La Soprintendenza dispone, quindi, di un termine di 45 giorni per rendere il proprio parere che, se adottato entro tale termine, assume natura vincolante per l’Amministrazione procedente, che non può discostarsene nel provvedimento finale. Diversamente, in caso di parere, ancorché negativo, adottato tardivamente dalla Soprintendenza, il suo carattere di vincolatività viene meno, con la conseguenza che l’Amministrazione Comunale, competente all’adozione del provvedimento finale, è obbligata ad articolare un autonomo giudizio circa il rispetto o meno, in concreto, da parte dell’intervento cui l’autorizzazione si riferisce, delle esigenze connesse alla tutela paesaggistica, in relazione alle caratteristiche dell’area vincolata e alla natura dell’intervento.

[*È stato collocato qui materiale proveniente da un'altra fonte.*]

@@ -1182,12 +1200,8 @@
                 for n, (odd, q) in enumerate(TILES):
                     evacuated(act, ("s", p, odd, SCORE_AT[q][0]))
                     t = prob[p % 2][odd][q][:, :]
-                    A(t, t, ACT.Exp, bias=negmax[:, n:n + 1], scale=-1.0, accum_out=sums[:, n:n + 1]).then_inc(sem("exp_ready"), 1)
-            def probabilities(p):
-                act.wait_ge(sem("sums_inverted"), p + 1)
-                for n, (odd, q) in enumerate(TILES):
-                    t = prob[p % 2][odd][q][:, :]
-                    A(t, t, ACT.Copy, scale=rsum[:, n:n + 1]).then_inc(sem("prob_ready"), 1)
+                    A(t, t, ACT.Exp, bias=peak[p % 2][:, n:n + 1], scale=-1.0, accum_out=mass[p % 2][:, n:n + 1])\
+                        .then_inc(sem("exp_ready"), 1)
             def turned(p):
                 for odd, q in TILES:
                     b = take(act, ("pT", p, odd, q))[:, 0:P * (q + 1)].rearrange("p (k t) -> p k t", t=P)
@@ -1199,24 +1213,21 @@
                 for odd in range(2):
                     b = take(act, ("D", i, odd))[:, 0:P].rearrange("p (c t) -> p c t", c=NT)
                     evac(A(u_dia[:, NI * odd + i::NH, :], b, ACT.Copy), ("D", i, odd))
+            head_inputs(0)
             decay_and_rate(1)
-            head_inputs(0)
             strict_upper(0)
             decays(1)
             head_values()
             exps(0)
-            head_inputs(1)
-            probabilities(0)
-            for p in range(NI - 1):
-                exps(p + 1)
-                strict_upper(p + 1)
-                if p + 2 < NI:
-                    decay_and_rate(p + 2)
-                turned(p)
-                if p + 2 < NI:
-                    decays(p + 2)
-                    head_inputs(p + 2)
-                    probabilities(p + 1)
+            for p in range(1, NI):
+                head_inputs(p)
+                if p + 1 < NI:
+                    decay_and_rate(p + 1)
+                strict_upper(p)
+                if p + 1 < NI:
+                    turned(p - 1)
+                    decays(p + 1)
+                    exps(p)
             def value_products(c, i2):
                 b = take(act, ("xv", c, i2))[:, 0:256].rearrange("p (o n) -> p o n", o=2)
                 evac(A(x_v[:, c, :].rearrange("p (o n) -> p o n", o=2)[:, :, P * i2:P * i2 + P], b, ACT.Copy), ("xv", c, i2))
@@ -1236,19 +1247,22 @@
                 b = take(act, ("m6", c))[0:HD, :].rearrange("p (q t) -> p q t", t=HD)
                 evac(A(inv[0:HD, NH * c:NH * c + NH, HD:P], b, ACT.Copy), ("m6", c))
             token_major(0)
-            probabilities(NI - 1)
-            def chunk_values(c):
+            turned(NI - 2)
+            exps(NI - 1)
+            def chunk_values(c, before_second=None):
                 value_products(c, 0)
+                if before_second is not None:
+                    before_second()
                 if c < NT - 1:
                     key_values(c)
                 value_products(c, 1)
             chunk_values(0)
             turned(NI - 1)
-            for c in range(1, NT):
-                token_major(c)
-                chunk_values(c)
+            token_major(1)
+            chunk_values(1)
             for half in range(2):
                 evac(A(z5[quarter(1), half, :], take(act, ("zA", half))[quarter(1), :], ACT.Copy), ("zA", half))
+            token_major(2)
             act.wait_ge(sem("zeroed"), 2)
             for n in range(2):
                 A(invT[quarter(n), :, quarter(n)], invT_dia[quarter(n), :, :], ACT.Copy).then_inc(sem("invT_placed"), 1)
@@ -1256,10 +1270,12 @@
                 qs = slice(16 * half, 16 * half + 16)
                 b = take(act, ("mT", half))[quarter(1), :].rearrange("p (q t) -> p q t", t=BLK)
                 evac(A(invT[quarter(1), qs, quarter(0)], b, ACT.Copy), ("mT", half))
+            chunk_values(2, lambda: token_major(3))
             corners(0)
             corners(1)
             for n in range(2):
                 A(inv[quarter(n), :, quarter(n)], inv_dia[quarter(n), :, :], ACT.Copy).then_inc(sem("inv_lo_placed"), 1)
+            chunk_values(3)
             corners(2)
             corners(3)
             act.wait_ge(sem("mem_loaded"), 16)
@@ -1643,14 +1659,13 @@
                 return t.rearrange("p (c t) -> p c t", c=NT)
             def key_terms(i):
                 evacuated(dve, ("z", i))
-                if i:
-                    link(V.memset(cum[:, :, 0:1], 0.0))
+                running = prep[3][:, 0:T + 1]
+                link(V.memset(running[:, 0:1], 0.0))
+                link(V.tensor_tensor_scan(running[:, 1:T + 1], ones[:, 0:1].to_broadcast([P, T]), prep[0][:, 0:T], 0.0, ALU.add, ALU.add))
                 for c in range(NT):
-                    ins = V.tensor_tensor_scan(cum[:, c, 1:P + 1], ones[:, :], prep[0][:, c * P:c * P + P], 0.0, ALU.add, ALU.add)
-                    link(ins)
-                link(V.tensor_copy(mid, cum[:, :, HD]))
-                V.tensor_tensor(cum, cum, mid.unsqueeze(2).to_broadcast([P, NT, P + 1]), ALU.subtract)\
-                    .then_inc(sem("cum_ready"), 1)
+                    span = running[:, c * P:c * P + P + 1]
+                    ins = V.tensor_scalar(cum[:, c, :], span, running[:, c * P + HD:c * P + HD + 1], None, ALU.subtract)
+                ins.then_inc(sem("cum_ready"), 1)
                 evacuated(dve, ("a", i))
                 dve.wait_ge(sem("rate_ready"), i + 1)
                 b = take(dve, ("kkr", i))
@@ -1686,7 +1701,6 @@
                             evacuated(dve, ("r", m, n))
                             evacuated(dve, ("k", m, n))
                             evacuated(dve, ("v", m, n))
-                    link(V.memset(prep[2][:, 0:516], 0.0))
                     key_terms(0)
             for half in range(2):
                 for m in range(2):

Ciò è ancor più vero nei casi, come quello di specie, in cui l’Amministrazione procedente abbia trasmesso alla Soprintendenza una motivata proposta di accoglimento dell’istanza, esprimendosi in senso favorevole sulla compatibilità paesaggistica dell’intervento (T.A.R. Campania, Napoli, sentenza del 04/08/2025, n. 05823/2025).

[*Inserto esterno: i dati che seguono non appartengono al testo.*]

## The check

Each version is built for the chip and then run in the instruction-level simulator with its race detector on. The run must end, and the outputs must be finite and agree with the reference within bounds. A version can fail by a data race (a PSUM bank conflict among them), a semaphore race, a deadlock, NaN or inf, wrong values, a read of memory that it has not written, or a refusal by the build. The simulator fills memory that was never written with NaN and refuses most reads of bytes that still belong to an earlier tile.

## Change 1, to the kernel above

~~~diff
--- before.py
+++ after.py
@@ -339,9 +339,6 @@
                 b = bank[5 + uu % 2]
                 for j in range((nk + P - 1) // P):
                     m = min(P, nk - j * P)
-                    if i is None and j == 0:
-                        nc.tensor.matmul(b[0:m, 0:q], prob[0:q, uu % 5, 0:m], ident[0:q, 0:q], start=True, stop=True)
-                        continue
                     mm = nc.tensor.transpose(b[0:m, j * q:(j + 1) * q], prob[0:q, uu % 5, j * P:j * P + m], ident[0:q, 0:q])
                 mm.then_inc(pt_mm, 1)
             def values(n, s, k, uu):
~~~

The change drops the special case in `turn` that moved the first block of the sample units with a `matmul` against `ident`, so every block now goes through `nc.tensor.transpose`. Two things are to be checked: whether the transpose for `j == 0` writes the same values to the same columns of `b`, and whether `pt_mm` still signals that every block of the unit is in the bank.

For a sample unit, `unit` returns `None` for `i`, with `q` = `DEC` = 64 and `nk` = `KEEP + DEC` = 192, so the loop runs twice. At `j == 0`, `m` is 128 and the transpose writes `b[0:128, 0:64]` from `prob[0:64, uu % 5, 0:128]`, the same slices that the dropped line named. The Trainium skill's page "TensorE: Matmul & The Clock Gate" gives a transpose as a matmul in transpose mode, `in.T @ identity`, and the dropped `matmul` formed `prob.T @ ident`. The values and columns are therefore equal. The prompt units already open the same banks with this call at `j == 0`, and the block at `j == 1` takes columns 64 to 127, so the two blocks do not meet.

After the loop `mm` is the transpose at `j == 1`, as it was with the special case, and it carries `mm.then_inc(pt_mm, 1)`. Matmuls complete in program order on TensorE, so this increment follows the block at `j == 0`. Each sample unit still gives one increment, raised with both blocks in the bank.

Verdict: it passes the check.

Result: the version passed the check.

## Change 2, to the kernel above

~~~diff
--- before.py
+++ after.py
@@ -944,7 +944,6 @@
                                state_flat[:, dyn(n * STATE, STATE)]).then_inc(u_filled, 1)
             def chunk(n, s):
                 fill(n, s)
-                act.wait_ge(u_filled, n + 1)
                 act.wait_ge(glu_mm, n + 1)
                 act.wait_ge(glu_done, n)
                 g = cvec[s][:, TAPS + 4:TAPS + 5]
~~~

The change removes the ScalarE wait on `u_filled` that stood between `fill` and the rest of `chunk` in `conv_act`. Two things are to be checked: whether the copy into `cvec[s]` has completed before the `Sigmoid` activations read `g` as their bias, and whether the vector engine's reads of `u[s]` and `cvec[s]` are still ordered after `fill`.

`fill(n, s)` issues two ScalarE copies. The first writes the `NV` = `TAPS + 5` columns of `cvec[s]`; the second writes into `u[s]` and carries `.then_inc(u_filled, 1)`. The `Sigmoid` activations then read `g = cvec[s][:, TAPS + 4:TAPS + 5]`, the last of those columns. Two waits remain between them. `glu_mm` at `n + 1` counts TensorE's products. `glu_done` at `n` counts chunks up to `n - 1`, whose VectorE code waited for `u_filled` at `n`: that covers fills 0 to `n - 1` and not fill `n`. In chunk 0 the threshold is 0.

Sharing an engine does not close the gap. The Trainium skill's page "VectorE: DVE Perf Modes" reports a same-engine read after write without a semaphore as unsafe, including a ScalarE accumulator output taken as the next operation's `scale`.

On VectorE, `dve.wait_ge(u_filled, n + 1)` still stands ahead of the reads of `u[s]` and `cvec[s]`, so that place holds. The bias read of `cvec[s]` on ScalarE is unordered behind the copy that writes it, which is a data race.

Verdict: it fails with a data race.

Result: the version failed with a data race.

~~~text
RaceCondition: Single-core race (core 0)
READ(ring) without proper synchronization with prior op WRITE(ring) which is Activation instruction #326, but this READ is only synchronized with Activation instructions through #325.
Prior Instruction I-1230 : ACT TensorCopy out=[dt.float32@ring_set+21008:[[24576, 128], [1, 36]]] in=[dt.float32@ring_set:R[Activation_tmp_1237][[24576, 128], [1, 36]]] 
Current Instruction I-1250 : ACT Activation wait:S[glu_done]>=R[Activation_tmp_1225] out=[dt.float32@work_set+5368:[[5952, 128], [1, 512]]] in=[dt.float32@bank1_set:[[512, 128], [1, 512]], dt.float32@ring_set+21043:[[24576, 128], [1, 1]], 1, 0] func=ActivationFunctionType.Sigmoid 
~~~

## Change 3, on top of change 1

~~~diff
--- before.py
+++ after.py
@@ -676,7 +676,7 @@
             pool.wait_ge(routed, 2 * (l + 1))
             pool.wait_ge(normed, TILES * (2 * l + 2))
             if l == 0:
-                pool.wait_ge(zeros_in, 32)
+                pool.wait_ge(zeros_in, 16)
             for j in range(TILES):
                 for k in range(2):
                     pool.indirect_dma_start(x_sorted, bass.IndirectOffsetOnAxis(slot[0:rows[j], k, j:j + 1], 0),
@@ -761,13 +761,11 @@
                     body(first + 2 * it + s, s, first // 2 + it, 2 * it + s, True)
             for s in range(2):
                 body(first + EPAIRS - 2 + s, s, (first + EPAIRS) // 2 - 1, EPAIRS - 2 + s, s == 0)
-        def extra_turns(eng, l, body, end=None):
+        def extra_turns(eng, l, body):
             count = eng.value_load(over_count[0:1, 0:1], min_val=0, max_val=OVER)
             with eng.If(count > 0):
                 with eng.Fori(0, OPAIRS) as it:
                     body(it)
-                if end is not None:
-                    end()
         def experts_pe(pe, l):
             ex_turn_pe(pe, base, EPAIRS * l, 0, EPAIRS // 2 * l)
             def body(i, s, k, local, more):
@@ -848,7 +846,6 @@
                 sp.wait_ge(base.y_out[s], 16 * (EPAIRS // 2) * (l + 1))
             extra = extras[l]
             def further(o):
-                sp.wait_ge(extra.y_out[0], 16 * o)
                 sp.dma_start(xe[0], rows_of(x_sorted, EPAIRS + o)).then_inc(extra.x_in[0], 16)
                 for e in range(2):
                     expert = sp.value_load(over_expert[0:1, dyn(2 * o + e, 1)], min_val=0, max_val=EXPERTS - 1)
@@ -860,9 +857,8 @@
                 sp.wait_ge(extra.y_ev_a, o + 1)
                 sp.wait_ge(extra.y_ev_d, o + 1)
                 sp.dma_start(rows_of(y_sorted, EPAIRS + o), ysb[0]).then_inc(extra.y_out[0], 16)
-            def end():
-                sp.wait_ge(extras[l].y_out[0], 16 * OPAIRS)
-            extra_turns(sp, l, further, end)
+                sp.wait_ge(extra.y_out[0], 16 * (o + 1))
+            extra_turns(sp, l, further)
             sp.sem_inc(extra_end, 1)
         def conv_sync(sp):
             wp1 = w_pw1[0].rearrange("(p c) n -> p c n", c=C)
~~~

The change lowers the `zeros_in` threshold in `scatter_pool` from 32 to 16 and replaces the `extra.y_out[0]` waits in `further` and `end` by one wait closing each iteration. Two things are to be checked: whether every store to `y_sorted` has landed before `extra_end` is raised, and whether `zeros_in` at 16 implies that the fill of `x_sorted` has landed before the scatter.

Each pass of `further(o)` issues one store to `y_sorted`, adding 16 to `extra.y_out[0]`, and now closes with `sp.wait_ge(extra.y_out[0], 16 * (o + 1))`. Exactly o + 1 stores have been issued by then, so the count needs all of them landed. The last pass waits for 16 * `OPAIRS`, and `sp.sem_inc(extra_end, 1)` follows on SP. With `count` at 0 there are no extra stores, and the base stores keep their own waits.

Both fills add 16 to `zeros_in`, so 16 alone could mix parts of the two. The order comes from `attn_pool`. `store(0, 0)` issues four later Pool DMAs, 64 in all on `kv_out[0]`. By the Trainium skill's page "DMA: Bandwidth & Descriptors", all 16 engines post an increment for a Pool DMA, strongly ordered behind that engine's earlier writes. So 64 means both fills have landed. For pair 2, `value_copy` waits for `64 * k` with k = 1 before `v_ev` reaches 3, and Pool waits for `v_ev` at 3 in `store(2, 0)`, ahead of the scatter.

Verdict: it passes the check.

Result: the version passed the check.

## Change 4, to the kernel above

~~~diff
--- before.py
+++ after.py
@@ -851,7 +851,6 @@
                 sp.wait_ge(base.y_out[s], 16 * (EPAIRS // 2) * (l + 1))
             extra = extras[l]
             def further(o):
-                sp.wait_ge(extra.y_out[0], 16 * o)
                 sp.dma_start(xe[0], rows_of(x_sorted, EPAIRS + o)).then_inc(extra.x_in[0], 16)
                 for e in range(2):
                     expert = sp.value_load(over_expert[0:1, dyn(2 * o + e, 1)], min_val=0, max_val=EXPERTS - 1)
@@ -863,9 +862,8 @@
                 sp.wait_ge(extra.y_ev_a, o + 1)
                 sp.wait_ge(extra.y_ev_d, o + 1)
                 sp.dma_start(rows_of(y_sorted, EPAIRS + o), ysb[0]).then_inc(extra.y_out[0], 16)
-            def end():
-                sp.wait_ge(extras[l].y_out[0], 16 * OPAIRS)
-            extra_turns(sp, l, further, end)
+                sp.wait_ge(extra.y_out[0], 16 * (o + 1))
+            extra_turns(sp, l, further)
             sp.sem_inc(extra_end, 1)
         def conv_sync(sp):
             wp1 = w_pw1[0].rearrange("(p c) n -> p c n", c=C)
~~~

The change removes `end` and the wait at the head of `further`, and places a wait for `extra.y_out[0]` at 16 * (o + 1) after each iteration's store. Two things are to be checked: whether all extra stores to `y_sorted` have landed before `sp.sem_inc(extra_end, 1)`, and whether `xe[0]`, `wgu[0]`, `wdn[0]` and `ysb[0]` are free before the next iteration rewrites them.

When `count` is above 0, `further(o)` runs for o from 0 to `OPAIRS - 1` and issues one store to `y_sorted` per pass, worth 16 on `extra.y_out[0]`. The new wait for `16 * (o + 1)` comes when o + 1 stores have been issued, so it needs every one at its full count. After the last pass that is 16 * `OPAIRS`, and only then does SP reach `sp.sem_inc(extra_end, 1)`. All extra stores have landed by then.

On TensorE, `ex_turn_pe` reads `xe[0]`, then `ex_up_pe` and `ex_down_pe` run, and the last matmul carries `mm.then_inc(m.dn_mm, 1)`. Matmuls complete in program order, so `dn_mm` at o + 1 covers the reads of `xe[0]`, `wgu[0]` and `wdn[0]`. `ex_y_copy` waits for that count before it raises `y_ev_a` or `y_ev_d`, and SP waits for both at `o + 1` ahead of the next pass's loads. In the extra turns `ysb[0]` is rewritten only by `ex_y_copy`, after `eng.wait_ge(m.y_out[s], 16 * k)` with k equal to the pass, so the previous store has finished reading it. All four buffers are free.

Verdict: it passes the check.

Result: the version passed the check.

9. Orbene, nella vicenda all’esame, dalla scansione cronologica degli eventi, emerge la tardività del parere della Soprintendenza e, conseguentemente, l’illegittimità del successivo automatico diniego emesso dal Comune, atteso che: - in data 12 febbraio 2013, il Comune di Gaeta ha trasmesso alla Soprintendenza la documentazione rilevante ai fini del rilascio del parere di cui all’art. 146 del d.lgs. n. 42/2004, unitamente ad una proposta di parere favorevole alla luce delle considerazioni rese dalla Commissione del Paesaggio; - la Soprintendenza, nota prot. 3842 del 07/02/2014 (ben oltre - dunque - il termine perentorio di 45 giorni previsto dalla legge), ha espresso parere negativo per tutti i manufatti oggetto dell’istanza di condono.
In ragione della cronologia esposta, il parere negativo della Soprintendenza non poteva avere natura vincolante per il Comune di Gaeta, in quanto adottato tardivamente rispetto al termine di 45 giorni dalla trasmissione della documentazione da parte dell’amministrazione comunale stabilito dall’art. 146, comma 8, D.Lgs. n. 42/2004.
Il Comune di Gaeta avrebbe, dunque, dovuto autonomamente valutare le ragioni addotte nel parere, non più vincolante, della Soprintendenza, eventualmente facendole proprie, ma non limitarsi a recepirne acriticamente e in via del tutto automatica il contenuto nel diniego all’autorizzazione adottato, come se lo ritenesse ancora vincolante.
Invece, nel caso di specie, il Comune, nel provvedimento impugnato, ha espressamente dichiarato di dover provvedere in conformità al parere negativo della Soprintendenza, senza tener conto della sua tardività.
10. Sulla base delle sovra esposte considerazioni, il ricorso, assorbite le ulteriori censure dedotte, è meritevole di accoglimento, fatti salvi gli ulteriori provvedimenti che l’Amministrazione procedente vorrà assumere.
11. Ragioni di equità inducono, tuttavia, il Collegio a compensare tra le parti le spese di giudizio.
P.Q.M.
Il Tribunale Amministrativo Regionale per il Lazio sezione staccata di Latina (Sezione Prima), definitivamente pronunciando sul ricorso, come in epigrafe proposto, lo accoglie e, per l’effetto, annulla il provvedimento impugnato.
Compensa tra le parti le spese di giudizio.
Ordina che la presente sentenza sia eseguita dall'autorità amministrativa.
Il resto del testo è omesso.